__EXERCISE DETAILS__
For the entries that follow, restate word for word the line containing "E = Wg.shape[1]", the line containing "pair_token = jnp.repeat(jnp.arange(T), TOP_K)", and every line that lies between them.

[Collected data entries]
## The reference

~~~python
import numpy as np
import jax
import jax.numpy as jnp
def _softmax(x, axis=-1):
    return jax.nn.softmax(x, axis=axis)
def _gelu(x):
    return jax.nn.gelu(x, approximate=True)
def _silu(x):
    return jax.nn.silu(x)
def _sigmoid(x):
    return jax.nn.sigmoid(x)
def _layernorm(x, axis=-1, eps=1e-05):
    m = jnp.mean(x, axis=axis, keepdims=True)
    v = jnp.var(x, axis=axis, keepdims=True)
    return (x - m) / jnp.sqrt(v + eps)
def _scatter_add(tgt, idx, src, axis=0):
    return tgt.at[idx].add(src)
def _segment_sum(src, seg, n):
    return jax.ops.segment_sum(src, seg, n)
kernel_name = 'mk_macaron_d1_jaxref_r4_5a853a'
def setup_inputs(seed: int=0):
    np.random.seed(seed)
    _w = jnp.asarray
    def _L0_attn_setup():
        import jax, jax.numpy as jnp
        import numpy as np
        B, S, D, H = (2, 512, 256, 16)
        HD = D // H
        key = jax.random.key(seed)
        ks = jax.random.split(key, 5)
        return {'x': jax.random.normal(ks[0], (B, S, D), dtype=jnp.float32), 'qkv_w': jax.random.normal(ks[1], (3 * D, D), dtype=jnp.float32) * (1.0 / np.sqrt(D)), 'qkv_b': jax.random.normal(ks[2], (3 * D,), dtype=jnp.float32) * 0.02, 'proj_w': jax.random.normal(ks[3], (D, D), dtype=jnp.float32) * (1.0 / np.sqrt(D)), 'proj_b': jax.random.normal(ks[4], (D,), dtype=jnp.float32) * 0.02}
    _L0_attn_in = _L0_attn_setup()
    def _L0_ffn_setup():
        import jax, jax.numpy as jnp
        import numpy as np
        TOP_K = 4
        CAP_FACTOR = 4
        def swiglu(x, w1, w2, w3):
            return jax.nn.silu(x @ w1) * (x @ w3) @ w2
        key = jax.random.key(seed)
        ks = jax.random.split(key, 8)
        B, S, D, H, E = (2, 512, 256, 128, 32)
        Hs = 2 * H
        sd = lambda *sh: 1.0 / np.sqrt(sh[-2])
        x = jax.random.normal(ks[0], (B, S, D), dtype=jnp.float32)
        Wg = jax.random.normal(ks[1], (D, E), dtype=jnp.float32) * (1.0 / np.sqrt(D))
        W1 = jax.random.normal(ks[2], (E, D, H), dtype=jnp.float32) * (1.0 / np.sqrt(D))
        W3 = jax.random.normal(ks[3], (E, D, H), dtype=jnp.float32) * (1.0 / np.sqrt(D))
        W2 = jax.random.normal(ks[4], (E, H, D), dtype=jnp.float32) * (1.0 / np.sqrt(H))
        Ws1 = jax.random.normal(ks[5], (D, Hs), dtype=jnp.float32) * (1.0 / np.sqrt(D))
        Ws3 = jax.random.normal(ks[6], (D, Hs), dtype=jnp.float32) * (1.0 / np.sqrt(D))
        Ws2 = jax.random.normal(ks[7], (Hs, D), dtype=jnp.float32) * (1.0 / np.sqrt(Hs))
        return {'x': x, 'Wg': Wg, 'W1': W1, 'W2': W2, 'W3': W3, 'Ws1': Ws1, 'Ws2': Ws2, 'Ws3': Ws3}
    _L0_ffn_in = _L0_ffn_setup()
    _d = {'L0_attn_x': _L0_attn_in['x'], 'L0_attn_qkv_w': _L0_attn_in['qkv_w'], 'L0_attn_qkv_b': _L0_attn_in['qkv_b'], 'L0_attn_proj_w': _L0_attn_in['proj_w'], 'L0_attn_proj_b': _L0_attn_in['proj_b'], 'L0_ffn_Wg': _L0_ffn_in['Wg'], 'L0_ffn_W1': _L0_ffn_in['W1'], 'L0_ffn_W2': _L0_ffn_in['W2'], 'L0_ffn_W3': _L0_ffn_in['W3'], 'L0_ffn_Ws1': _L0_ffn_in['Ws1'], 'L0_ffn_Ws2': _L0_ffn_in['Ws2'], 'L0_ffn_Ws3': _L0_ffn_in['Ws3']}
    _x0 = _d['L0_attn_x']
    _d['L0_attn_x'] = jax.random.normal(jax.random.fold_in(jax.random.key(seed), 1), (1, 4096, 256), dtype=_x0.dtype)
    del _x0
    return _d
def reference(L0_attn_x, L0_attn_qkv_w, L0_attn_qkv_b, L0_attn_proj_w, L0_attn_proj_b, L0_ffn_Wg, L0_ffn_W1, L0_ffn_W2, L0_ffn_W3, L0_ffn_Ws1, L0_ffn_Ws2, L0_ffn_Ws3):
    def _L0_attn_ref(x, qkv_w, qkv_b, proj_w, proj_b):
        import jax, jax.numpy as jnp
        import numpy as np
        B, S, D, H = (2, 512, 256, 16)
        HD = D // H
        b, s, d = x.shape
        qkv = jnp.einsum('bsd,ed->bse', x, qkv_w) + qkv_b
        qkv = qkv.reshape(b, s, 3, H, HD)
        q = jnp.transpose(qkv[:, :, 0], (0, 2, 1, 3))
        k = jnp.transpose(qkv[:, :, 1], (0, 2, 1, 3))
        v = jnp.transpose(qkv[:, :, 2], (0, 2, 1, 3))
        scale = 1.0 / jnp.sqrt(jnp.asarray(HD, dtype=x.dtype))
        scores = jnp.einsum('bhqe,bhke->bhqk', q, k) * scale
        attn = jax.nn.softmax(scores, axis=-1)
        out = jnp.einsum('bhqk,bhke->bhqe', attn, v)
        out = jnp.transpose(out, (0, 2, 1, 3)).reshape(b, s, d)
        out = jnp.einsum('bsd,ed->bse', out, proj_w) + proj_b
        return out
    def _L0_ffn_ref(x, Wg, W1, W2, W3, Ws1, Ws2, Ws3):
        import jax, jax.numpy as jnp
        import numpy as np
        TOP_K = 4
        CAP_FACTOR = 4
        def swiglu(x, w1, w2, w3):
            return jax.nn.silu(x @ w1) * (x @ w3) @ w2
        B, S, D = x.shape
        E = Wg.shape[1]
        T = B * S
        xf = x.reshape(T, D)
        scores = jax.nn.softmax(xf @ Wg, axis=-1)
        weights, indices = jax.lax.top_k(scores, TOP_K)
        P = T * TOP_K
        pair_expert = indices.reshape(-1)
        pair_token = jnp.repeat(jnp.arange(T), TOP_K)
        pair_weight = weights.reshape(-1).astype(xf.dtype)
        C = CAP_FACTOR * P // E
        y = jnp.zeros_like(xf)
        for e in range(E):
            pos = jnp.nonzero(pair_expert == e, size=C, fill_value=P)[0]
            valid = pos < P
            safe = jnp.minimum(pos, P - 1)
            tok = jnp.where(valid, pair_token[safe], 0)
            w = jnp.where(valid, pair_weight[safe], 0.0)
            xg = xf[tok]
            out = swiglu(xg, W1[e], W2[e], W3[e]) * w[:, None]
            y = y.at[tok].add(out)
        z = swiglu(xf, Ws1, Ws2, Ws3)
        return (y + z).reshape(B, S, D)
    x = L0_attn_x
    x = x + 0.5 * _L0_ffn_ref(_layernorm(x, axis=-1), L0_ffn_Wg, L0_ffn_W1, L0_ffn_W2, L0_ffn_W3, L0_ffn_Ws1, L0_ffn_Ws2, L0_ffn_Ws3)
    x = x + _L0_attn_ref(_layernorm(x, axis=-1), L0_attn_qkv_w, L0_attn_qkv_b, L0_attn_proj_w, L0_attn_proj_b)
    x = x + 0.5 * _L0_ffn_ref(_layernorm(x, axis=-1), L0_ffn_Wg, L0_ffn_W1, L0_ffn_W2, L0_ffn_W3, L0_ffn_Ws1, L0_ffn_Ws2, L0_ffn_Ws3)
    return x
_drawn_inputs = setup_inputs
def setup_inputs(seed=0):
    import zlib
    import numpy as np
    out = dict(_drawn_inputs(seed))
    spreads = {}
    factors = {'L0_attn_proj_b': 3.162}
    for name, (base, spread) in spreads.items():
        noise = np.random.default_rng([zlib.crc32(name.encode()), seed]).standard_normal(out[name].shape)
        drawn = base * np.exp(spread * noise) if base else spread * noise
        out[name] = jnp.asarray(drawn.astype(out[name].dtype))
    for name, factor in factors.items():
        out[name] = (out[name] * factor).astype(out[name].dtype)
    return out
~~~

__OUTPUT__
        E = Wg.shape[1]
        T = B * S
        xf = x.reshape(T, D)
        scores = jax.nn.softmax(xf @ Wg, axis=-1)
        weights, indices = jax.lax.top_k(scores, TOP_K)
        P = T * TOP_K
        pair_expert = indices.reshape(-1)
        pair_token = jnp.repeat(jnp.arange(T), TOP_K)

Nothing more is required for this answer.